Shipping is a cost for retailers and ultimately for customers. Today, free shipping is commonplace for many merchants with the minimum amounts to qualify for free shipping continuing to drop.

The big problem with shipping charges is pretty simple: they are used by retailers (and B2B companies as well) as profit centers or at the least, to make up for margin shortfalls elsewhere. The lack of transparency for both sectors is obvious and customers don’t like it, ultimately switching providers.

Roger Saunders
Guest
9 years 5 months ago

Retailers should make sure that they can service customers, while making a PROFIT.

Online sales are destined to continue to grow, as consumers seek value, comparative pricing, convenience, and ease of use. “Free Shipping” is not the only answer in terms of meeting consumer needs and expectations. It is an important marketing tool.
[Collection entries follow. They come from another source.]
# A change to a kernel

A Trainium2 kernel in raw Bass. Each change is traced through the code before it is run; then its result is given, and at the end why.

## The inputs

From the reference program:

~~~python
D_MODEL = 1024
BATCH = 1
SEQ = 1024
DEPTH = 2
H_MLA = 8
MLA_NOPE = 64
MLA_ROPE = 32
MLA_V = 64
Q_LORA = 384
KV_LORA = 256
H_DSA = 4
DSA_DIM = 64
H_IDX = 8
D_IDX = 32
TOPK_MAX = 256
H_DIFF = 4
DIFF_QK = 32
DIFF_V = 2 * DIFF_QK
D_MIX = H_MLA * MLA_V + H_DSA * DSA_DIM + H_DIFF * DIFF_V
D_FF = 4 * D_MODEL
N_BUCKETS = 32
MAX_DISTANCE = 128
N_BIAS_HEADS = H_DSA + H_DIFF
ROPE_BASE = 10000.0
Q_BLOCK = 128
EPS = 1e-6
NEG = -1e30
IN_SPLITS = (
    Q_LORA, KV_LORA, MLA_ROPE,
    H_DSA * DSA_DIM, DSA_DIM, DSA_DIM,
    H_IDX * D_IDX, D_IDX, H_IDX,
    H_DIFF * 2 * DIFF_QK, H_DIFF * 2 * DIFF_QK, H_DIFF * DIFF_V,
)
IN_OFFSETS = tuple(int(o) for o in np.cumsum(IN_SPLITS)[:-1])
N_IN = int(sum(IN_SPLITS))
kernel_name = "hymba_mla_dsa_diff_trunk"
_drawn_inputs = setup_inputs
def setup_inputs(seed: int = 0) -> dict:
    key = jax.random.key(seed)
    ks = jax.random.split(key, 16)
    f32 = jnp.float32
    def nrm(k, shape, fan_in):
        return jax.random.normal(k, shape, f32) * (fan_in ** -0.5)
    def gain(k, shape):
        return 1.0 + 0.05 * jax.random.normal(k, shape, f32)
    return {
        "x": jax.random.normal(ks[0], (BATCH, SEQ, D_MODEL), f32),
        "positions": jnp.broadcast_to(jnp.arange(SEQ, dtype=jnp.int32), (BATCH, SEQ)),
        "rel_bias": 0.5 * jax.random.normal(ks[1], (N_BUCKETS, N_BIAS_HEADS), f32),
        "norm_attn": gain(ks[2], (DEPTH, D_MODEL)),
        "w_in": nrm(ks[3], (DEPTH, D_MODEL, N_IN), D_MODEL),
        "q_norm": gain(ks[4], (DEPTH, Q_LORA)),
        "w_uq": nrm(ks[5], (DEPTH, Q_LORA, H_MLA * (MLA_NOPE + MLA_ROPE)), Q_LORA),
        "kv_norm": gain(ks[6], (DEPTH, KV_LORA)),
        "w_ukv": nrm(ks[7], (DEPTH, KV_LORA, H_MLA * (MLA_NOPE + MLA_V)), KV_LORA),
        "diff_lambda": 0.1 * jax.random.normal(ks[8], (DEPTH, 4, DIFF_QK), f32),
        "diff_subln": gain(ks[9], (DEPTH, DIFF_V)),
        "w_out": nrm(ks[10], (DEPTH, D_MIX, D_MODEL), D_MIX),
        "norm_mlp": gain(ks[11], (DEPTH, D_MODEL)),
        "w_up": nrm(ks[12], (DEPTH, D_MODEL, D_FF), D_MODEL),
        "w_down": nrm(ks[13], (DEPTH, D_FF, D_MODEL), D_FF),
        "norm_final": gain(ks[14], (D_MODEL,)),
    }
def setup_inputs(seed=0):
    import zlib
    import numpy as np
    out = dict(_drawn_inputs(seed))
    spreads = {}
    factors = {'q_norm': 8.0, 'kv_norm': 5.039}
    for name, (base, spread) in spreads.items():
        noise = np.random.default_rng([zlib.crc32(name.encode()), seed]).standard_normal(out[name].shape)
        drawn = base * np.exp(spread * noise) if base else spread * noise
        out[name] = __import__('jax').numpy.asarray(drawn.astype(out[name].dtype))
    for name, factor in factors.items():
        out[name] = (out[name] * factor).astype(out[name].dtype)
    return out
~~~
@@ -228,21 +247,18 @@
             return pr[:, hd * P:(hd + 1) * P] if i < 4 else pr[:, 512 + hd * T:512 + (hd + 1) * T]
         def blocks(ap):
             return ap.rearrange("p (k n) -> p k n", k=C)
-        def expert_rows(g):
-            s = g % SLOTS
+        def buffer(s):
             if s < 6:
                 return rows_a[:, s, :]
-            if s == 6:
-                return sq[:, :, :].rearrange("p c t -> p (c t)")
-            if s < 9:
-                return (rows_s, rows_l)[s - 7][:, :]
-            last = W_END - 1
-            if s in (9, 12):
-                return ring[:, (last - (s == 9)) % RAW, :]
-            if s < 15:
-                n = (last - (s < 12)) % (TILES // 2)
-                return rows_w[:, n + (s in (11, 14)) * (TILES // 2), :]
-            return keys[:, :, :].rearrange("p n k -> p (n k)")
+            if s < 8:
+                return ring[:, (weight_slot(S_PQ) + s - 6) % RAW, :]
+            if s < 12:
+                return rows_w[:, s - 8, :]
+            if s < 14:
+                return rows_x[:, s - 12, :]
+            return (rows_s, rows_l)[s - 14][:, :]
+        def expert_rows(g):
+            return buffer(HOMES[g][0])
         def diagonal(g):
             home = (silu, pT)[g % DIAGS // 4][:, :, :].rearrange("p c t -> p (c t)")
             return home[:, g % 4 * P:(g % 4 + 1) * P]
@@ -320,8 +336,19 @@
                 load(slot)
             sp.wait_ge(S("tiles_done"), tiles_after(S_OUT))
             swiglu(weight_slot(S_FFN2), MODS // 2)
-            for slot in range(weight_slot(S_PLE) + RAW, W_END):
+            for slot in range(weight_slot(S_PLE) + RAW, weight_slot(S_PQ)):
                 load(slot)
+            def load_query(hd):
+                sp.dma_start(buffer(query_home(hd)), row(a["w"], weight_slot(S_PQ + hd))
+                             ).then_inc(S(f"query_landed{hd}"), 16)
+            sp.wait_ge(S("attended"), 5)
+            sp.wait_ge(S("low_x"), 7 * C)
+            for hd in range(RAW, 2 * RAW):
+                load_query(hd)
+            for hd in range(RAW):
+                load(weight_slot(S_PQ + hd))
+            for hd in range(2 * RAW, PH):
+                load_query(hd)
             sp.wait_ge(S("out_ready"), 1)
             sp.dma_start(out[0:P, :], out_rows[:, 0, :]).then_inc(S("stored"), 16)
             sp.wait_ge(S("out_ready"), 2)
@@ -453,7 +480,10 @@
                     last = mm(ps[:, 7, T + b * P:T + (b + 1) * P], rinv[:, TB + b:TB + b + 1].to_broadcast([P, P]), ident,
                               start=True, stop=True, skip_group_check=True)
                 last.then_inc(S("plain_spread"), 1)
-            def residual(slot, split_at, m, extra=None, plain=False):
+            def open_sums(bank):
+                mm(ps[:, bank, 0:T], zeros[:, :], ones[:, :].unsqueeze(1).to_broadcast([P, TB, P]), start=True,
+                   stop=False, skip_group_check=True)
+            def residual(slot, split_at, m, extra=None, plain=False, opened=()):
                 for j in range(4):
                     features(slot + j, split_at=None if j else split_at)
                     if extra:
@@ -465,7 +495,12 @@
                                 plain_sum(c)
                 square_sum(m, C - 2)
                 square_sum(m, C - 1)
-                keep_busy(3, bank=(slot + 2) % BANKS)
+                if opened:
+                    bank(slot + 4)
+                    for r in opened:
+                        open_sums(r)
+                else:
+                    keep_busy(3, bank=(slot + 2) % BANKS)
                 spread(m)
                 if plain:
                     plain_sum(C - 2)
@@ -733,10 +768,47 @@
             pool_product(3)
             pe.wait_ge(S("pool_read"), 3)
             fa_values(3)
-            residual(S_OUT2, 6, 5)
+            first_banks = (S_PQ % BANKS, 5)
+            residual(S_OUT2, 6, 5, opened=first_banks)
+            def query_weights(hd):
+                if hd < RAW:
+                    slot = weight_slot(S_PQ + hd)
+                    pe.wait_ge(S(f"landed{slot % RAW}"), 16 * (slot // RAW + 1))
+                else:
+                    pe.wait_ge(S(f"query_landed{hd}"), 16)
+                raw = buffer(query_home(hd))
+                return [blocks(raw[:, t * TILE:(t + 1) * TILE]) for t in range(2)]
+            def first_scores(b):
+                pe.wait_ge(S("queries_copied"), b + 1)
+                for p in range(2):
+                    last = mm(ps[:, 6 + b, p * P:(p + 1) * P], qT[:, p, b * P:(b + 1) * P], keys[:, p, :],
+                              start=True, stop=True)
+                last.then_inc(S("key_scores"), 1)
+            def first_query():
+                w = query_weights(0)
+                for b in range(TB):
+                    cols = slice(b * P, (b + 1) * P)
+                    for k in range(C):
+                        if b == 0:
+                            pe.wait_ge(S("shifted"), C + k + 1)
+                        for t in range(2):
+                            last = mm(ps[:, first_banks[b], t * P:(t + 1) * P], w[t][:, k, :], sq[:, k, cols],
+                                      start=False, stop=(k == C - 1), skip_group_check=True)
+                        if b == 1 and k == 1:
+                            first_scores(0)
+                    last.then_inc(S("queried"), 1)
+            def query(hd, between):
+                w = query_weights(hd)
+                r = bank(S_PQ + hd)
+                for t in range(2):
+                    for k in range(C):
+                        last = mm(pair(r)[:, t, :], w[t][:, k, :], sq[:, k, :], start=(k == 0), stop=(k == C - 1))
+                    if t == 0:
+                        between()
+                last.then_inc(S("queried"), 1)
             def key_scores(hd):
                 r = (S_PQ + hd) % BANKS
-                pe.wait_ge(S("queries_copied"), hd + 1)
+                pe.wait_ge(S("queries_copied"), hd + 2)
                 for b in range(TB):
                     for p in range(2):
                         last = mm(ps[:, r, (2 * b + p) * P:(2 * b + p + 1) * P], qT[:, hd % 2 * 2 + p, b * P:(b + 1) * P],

The monthly Consumer Intentions & Actions (CIA) Survey asks over 8,500+ adult respondents about their online purchase patterns, and what is important to them. In ranking their preferences, consumers point to the following services that are important to them:

1. Low prices
2. Free shipping
3. Flexible return policies
4. Website is easy to sse
5. Pick up and return to store availability
6. Toll-free “live” customer service support

Retailers have to determine what their online objectives are. At that point, they can blend in their strategies. No need to join “Free Shipping Day” if it doesn’t fit a particular retailer’s objectives.

Al McClain
Guest
Al McClain
9 years 5 months ago

We have reached the point where charging for shipping ensures push back from shoppers, vs. free shipping being seen as a bonus a few years ago. Setting minimums to qualify for free shipping would seem to be a great way to get shoppers to spend more, and keep them from getting aggravated with you.

Ralph Jacobson
Guest
9 years 5 months ago

If the retailer can “deflect” shipping charges by promoting a more compelling service or offer, then they can sway customers to their sites…sometimes. Retailers can be more creative in managing a necessary cost of doing business (shipping). They can co-brand with a single shipper to earn discounted rates. They can offer loyalty programs that eventually “earn” free shipping forever, based upon purchase history, etc., etc. I don’t feel the industry has tried to manage shipping charges for customers very well yet. For now, those charges have become a profit center for too many retailers.

M. Jericho Banks PhD
Guest
M. Jericho Banks PhD
9 years 5 months ago

It’s easy for those uninvolved in online businesses to recommend free shipping to those who are. In one of our businesses, it’s simply not feasible. First, this business has customers in 98 countries and international shipping is cost-prohibitive for a “freebie.” Second, the products are medical systems with a customer timing requirement for a money-back guarantee, so there’s an extra layer of shipping expense for a signed proof-of-delivery. And third, only the expensive FedEx can provide all of this for us. We simply can find no way to offer free shipping. Wish we could. We took a chance and tested it last year, hoping that increased volume would make up for it. It didn’t. We also tested reducing our shipping charges behind-the-scenes to see if volume increased. That didn’t work, either. Ours are one-time customers, so a loyalty program would not apply. They either want our product or they don’t, and shipping cost rarely seems to be an issue. Perhaps we’re lucky like that.

Craig Sundstrom
Guest
9 years 5 months ago

This is a dilemma: unless the shipping costs are uniform to all customers — as would be the case where everyone buys only one of the same item — free shipping ultimately is a subsidy from the small spenders to the big ones; and as such is obviously “unfair” to the former…but how to convince them of that, and even worse, how to get the latter to “pay up”?

Bernice Hurst
Guest
9 years 5 months ago

Customers likely don’t think beyond “free” to work out actual costs. If shipping costs $10 and you order 10 things, it’s obviously $1/item. But if shipping is “free,” the retailer may add that $10 onto each item or just divide it between two or three in the hopes that each customer will buy that many. The customer is still paying for delivery but has no idea how much and it may possibly be far more than paying for it as a separate item.